Lessons From A Funeral
I used to just assume that most people understood and knew the good in themselves. I didn’t tell people I saw their awesomeness, their worth, their beauty, because I thought it was obvious. Now I know it isn’t. Not to them, anyway. Even a person you look up to, a person you see as successful & confident (so obviously, they’d know their own awesomeness, right?), doesn’t necessarily see what you see.
You should tell them what you see.
I first started thinking about this at my Dad’s funeral three years ago. So many people talked about how he affected their lives and what he meant to them, yet he often considered himself a useless failure. (Once, when I was a kid, I found a piece of paper he’d written “I’m a failure” on over and over until it filled the page, so I’m not exaggerating here). I started thinking about how we often don’t tell each other these things until it is too late.
There have been quite a few posts lately that I’ve seen about telling people you like their art, words, creations, or just that you appreciate their existence. It’s fitting that I’m seeing them on the week that it’s been 3 years since I lost my Dad. Three years since that funeral.
One of those posts was a twitter poll. I answered the joke answer, but ended up replying. I decided, though, that twitter really isn’t the best place to write about it. Because it would be a long, broken up thread. So, I am writing here instead. Not to anyone in particular. To everyone.
I don’t @ people online often. Even when I’m mentioning how much I enjoy what they created. I have a list of reasons why, mostly based in anxiety (which is based in fear, which I’ve always called my (and the world’s) greatest enemy). It always felt like a cry for attention when it was really just me trying to tell someone I enjoyed what they created. (And as with all things, I’m always afraid I’ll be misunderstood or leave a typo). The recent posts have made me realize that it’s all silly excuses and I should be letting people know that I enjoyed their work.
After my dad’s funeral, I planned to write some letters to people from my past who probably don’t know how much they affected my life. I started two of them. I never finished or sent either one. One is to my art teacher and adviser from college. I have a degree in art. I’ve taken art classes in and out of school since elementary school. He’s the first teacher who allowed me the freedom and support to stop trying to be the artist others wanted me to be, and start being the artist I am. He’s also the first art teacher I had that treated students like artists instead of students.
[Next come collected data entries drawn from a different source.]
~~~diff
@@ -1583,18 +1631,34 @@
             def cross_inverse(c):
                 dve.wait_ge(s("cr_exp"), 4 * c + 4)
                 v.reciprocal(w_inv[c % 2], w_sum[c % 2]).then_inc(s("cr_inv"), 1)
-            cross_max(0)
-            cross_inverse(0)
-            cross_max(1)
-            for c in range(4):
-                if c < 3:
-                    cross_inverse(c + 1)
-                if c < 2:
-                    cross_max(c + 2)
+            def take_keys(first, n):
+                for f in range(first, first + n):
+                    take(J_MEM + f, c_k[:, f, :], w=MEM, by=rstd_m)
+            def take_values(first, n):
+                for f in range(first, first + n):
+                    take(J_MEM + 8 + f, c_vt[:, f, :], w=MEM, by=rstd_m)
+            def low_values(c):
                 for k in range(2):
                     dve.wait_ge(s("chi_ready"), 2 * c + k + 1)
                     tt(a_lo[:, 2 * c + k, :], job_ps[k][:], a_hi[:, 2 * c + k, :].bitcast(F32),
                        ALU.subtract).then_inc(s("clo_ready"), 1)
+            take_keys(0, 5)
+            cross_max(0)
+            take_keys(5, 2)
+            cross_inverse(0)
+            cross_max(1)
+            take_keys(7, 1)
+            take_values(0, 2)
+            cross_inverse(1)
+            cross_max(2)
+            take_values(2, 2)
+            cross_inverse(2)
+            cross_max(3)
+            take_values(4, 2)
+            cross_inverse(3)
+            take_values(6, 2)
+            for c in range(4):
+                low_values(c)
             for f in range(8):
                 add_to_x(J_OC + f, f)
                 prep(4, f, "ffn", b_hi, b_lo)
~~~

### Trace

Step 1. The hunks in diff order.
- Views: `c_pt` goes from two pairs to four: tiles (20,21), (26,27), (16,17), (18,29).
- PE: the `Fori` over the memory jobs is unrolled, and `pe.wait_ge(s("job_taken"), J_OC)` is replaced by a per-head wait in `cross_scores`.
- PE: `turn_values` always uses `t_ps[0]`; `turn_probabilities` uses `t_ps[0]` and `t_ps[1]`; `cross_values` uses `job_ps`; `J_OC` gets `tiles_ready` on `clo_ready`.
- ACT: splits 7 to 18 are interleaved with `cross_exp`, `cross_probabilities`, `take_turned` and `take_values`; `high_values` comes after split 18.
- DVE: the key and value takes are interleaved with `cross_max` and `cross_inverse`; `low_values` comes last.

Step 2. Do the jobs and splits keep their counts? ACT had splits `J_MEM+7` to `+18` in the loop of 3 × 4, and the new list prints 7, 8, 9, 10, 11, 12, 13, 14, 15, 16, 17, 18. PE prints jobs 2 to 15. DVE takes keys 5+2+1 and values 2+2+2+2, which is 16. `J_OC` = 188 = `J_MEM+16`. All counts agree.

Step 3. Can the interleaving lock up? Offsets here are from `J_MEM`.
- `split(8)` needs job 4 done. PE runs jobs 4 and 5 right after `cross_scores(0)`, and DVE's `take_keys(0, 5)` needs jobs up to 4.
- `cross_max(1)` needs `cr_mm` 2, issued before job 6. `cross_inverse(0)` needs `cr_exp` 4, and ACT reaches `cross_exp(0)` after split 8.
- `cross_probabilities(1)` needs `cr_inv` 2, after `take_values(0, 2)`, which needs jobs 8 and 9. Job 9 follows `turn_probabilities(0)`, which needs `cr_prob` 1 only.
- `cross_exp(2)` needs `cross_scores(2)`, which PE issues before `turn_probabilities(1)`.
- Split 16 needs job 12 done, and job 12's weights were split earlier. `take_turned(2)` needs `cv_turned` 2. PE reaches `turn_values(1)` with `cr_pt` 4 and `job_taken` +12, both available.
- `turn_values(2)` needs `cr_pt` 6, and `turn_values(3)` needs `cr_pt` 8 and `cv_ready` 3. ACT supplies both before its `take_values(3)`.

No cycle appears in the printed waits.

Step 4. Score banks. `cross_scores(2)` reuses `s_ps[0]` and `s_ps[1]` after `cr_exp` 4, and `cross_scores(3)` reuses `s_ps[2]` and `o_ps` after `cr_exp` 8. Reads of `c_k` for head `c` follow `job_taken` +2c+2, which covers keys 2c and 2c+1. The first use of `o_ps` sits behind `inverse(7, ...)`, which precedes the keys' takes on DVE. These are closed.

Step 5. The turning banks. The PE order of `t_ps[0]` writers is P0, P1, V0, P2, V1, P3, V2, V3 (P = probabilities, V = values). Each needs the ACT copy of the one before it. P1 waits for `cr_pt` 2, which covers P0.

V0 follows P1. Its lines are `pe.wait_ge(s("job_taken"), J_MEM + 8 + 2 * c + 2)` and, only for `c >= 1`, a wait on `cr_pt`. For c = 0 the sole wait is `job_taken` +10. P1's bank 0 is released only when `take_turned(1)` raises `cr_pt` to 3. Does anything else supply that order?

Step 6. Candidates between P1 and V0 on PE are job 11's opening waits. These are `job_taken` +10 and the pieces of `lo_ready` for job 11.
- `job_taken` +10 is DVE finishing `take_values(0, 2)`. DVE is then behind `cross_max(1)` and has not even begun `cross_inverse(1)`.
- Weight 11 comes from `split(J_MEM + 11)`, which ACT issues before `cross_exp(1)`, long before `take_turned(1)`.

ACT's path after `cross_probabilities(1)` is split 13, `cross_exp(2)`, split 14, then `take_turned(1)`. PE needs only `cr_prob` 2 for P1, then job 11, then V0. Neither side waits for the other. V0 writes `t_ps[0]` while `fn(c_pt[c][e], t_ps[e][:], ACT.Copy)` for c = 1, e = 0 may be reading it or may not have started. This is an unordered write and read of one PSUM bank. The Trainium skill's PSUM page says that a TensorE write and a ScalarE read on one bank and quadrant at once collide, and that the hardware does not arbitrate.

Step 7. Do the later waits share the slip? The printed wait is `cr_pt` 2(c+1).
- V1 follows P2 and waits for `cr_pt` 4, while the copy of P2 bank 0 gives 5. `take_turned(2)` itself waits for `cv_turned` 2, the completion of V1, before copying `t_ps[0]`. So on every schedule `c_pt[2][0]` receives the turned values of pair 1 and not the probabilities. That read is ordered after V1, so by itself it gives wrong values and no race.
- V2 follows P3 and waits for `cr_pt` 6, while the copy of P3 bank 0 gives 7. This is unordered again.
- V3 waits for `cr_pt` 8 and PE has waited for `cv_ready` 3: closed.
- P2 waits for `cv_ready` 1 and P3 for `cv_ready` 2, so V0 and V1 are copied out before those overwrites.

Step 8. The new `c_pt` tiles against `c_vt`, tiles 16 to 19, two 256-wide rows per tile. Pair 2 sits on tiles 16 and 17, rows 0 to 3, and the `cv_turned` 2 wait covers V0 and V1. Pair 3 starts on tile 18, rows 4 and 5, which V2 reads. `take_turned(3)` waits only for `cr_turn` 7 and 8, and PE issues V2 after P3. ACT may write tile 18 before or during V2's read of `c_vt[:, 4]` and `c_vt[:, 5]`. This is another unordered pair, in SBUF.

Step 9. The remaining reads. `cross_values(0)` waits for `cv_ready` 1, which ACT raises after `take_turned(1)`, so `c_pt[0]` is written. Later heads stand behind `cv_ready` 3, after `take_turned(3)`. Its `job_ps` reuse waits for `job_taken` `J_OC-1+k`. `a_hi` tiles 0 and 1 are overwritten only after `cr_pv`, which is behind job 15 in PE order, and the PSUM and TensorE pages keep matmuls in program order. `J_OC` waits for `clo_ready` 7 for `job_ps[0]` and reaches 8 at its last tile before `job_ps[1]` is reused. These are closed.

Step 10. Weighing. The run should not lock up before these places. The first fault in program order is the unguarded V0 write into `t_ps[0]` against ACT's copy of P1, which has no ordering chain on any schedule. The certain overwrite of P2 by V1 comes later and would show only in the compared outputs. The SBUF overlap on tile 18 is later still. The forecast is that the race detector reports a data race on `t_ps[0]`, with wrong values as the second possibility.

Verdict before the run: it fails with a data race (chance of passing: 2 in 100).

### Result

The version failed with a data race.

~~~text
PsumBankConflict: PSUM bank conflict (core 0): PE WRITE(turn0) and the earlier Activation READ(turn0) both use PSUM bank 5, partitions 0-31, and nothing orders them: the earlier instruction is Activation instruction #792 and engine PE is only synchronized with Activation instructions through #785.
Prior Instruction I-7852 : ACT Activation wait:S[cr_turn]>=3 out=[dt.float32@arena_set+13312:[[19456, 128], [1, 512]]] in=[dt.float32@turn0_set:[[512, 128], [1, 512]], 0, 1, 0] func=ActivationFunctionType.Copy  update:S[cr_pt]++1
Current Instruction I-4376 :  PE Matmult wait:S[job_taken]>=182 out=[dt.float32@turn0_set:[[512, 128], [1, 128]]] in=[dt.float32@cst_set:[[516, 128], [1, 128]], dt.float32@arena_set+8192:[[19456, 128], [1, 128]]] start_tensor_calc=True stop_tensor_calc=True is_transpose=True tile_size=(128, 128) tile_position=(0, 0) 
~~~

To explain that would be an entire post itself so I’ll leave it there for now. (Maybe I’ll write that post later).
Another thing I said I would do after the funeral was to tell people things I would often (not always, but more often than I should) leave in my head. Simple things. Every day things. I used to do it – tell people. I went through old posts and saw how much I used to interact online, and I know life mirrored that (or it mirrored life?), but it dropped off after a time where grief started crushing me. I lost quite a few people and pets in a row, and grief likes to compound. I don’t think I realized quite how much it changed me until now. I retreated from life. But I needed that retreat at the time. I don’t need it anymore.
So, that is my new goal for this year. To mention the good, the beauty, the worth, the awesomeness. The world may suck and seem like it’s falling apart, but we are all stuck here together. And maybe I can make someone’s day a little brighter. Or maybe I can help someone see themselves from another perspective. Even if it’s only for a fleeting second. If the past three years have taught me anything, it’s that we can all use more seconds of happiness or light.